How many of the lines below include "iterations"? Give the number and no other words.
▬▬▬
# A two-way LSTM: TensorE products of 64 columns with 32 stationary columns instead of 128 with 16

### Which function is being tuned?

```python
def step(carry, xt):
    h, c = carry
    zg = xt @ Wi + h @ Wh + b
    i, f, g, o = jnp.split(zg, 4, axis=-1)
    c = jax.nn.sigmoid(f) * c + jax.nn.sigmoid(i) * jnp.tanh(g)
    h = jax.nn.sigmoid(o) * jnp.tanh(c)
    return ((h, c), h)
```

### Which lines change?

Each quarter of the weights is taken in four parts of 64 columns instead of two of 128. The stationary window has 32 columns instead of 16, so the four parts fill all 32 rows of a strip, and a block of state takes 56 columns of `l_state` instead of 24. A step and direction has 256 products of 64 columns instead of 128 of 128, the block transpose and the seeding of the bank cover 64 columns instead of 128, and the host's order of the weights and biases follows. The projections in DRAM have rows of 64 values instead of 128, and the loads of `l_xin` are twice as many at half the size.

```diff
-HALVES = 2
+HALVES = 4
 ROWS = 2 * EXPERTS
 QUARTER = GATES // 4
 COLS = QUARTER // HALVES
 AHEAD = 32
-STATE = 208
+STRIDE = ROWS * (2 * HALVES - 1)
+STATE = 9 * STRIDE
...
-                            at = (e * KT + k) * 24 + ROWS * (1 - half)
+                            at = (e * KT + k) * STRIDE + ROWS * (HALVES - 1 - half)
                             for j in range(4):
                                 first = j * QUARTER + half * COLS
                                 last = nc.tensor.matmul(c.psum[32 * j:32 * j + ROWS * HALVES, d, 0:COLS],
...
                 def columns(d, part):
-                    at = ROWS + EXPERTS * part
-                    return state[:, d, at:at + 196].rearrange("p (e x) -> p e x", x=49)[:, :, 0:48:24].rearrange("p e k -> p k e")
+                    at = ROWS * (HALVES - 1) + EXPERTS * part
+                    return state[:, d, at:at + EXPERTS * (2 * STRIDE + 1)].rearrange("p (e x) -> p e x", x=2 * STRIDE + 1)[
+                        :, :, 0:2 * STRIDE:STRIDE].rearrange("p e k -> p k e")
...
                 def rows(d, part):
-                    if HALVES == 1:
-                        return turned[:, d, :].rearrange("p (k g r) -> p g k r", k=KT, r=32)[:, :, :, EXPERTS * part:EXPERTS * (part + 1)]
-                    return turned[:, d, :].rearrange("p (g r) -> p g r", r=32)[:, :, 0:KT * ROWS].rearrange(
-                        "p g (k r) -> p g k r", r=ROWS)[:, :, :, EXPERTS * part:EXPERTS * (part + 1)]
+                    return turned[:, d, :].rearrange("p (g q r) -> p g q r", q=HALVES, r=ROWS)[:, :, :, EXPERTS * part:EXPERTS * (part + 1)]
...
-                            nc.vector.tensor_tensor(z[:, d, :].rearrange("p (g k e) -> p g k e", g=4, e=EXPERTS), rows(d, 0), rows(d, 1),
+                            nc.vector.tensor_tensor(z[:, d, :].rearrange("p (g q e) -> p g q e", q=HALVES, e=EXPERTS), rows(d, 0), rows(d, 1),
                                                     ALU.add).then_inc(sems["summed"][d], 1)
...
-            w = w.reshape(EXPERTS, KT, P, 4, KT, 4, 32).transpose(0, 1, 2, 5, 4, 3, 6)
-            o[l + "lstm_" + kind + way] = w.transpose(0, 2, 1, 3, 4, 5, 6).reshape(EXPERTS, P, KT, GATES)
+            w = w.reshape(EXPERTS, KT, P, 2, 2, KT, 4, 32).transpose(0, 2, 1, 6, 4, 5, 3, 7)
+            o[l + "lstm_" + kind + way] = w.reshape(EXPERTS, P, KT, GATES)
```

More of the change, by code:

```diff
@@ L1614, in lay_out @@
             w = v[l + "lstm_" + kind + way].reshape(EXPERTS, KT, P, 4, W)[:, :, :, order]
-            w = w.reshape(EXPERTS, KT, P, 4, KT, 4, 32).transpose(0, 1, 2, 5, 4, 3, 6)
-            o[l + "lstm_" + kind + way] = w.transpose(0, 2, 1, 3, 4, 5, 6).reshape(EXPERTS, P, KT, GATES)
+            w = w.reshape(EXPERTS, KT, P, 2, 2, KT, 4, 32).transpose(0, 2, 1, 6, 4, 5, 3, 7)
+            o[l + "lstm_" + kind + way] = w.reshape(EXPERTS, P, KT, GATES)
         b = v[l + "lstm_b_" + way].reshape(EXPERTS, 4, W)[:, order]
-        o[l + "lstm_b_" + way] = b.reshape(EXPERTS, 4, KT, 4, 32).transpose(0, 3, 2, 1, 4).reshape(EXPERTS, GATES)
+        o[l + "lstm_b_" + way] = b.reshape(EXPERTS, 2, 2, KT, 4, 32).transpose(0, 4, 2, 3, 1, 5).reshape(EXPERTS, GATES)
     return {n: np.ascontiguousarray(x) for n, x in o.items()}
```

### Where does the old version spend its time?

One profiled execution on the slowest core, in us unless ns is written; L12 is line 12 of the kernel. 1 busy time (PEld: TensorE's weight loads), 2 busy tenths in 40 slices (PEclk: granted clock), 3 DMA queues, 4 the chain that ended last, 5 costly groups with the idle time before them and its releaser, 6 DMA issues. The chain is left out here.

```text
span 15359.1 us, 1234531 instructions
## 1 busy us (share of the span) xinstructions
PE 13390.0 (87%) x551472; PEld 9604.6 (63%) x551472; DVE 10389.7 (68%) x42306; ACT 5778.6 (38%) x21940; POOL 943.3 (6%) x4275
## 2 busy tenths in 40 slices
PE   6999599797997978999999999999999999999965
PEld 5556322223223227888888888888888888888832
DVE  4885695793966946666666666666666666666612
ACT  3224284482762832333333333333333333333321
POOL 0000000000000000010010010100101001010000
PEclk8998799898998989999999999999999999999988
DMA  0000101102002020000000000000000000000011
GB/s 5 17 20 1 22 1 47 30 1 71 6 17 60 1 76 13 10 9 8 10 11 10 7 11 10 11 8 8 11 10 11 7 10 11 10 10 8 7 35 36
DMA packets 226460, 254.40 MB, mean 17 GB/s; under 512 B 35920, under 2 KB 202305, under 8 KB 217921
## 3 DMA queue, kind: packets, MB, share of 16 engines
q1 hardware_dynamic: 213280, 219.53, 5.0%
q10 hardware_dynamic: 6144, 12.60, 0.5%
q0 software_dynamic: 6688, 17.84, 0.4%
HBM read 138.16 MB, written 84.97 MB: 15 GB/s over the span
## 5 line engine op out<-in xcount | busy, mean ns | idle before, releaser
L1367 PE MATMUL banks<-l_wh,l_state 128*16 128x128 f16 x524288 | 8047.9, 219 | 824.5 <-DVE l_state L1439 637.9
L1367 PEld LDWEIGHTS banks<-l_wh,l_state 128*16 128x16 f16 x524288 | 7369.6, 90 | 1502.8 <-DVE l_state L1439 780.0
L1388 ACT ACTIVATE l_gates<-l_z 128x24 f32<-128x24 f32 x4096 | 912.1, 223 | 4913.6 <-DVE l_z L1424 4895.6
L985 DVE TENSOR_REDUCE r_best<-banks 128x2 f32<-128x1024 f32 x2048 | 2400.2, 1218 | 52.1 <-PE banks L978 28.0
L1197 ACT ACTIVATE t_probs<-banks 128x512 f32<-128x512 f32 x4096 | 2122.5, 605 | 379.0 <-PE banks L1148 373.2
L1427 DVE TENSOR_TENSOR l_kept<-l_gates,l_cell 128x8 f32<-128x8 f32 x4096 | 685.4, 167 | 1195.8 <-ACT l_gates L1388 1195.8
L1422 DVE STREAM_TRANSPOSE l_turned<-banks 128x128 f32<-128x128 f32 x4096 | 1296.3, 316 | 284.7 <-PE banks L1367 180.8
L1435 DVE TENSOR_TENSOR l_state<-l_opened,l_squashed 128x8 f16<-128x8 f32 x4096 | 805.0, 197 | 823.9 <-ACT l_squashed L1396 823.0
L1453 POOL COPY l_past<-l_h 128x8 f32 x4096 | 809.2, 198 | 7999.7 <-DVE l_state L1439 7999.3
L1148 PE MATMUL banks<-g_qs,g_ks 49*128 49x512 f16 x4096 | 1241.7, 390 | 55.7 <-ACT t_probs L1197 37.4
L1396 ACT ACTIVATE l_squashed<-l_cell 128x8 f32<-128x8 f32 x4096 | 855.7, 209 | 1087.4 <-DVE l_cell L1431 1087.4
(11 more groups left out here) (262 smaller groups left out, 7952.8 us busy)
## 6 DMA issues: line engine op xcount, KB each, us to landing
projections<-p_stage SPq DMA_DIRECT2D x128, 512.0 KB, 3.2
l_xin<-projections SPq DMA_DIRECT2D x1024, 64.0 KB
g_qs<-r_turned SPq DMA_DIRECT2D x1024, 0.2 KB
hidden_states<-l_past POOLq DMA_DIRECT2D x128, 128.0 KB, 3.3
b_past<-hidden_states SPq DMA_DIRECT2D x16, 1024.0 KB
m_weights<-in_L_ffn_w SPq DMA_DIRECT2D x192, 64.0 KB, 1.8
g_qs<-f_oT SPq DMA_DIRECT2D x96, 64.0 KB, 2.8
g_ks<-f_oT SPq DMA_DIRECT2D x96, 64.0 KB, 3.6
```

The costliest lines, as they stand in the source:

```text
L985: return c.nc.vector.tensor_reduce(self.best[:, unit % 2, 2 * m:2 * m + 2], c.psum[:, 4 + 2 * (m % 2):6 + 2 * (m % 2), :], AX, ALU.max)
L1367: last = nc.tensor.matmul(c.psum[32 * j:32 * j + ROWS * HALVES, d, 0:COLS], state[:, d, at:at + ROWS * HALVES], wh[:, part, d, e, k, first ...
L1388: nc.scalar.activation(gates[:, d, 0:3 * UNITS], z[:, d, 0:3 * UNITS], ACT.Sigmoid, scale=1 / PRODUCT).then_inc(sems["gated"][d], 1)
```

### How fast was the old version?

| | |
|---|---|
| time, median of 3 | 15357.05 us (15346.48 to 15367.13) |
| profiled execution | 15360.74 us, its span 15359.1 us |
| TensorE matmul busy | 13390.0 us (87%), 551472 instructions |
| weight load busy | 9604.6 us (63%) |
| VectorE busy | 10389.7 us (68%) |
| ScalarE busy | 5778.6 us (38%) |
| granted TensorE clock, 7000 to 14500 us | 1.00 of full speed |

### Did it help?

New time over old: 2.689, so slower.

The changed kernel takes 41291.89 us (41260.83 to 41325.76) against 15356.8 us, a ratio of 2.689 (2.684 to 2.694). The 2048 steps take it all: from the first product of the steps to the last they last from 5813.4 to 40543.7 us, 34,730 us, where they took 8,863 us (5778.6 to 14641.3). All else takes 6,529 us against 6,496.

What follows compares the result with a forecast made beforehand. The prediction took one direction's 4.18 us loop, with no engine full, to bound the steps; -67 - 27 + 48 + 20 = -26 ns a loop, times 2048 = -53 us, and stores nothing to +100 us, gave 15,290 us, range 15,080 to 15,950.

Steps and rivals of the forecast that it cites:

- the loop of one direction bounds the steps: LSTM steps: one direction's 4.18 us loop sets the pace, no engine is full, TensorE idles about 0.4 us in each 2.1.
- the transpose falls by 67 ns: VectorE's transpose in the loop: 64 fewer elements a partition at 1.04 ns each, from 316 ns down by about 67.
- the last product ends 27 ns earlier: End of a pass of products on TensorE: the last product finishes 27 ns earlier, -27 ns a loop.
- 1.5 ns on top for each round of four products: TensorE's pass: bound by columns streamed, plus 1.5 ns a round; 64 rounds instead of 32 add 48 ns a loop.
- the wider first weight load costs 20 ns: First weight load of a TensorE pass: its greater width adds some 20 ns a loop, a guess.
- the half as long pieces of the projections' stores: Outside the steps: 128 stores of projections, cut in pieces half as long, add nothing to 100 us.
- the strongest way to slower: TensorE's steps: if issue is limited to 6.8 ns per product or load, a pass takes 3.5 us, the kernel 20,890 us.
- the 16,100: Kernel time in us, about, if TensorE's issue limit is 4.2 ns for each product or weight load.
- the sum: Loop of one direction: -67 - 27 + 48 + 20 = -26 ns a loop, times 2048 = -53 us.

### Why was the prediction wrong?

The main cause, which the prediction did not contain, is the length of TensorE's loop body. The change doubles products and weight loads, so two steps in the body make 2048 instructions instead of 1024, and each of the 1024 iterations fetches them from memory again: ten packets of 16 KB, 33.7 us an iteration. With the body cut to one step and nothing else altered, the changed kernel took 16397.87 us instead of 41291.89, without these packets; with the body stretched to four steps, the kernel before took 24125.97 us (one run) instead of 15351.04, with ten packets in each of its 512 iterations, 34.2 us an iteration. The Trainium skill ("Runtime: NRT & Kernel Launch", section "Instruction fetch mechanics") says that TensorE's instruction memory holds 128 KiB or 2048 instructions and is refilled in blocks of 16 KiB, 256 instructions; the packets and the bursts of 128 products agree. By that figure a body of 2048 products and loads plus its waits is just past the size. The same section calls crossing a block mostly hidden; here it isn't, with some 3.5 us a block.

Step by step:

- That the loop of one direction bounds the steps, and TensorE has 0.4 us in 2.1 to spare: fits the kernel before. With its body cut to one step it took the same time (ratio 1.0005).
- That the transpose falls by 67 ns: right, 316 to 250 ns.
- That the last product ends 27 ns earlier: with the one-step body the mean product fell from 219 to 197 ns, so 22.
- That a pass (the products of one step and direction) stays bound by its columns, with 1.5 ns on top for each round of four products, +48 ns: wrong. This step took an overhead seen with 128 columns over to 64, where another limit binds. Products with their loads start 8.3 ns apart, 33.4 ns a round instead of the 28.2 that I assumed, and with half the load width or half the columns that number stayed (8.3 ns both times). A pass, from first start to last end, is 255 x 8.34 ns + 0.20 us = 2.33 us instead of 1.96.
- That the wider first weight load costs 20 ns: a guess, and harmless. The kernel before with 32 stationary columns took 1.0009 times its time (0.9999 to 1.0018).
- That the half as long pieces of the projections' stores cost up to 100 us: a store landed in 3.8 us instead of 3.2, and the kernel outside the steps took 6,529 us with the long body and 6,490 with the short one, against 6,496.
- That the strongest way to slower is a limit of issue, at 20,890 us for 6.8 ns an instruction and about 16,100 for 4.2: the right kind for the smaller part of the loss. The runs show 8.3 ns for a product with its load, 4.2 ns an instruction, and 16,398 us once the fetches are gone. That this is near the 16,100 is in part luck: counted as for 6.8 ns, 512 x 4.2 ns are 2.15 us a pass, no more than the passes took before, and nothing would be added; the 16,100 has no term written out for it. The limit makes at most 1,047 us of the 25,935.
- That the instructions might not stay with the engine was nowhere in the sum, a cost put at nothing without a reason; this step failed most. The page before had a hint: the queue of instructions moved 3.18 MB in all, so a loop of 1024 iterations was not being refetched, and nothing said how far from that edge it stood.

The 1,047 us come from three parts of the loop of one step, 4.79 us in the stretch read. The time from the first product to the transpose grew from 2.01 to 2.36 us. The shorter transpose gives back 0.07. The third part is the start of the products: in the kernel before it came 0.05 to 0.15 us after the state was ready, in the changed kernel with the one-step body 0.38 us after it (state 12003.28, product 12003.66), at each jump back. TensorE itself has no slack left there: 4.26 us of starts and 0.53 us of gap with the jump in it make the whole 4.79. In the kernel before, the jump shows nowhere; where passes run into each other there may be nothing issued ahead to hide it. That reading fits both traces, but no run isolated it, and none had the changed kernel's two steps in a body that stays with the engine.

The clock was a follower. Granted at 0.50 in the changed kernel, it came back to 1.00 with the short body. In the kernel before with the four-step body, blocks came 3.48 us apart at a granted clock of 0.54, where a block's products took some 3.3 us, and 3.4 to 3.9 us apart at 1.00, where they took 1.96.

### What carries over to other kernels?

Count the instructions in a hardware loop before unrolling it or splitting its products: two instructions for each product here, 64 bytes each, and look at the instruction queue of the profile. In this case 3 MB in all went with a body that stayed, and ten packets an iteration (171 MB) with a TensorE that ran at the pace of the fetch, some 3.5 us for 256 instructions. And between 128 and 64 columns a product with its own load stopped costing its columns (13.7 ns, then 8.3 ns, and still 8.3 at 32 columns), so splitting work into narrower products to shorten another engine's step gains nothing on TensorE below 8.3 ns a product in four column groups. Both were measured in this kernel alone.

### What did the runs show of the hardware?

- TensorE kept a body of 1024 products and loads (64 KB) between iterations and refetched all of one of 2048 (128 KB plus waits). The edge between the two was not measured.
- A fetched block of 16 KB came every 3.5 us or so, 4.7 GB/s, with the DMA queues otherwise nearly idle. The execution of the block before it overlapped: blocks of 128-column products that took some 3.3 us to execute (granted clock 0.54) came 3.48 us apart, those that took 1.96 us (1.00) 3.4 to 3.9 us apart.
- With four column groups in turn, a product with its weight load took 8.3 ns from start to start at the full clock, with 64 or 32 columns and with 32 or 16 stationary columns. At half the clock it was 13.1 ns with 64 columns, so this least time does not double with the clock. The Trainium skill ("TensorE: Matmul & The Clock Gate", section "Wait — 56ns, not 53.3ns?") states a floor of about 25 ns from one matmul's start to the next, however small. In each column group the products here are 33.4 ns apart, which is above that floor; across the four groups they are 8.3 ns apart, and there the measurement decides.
▬▬▬
EXPECTED OUTPUT: 3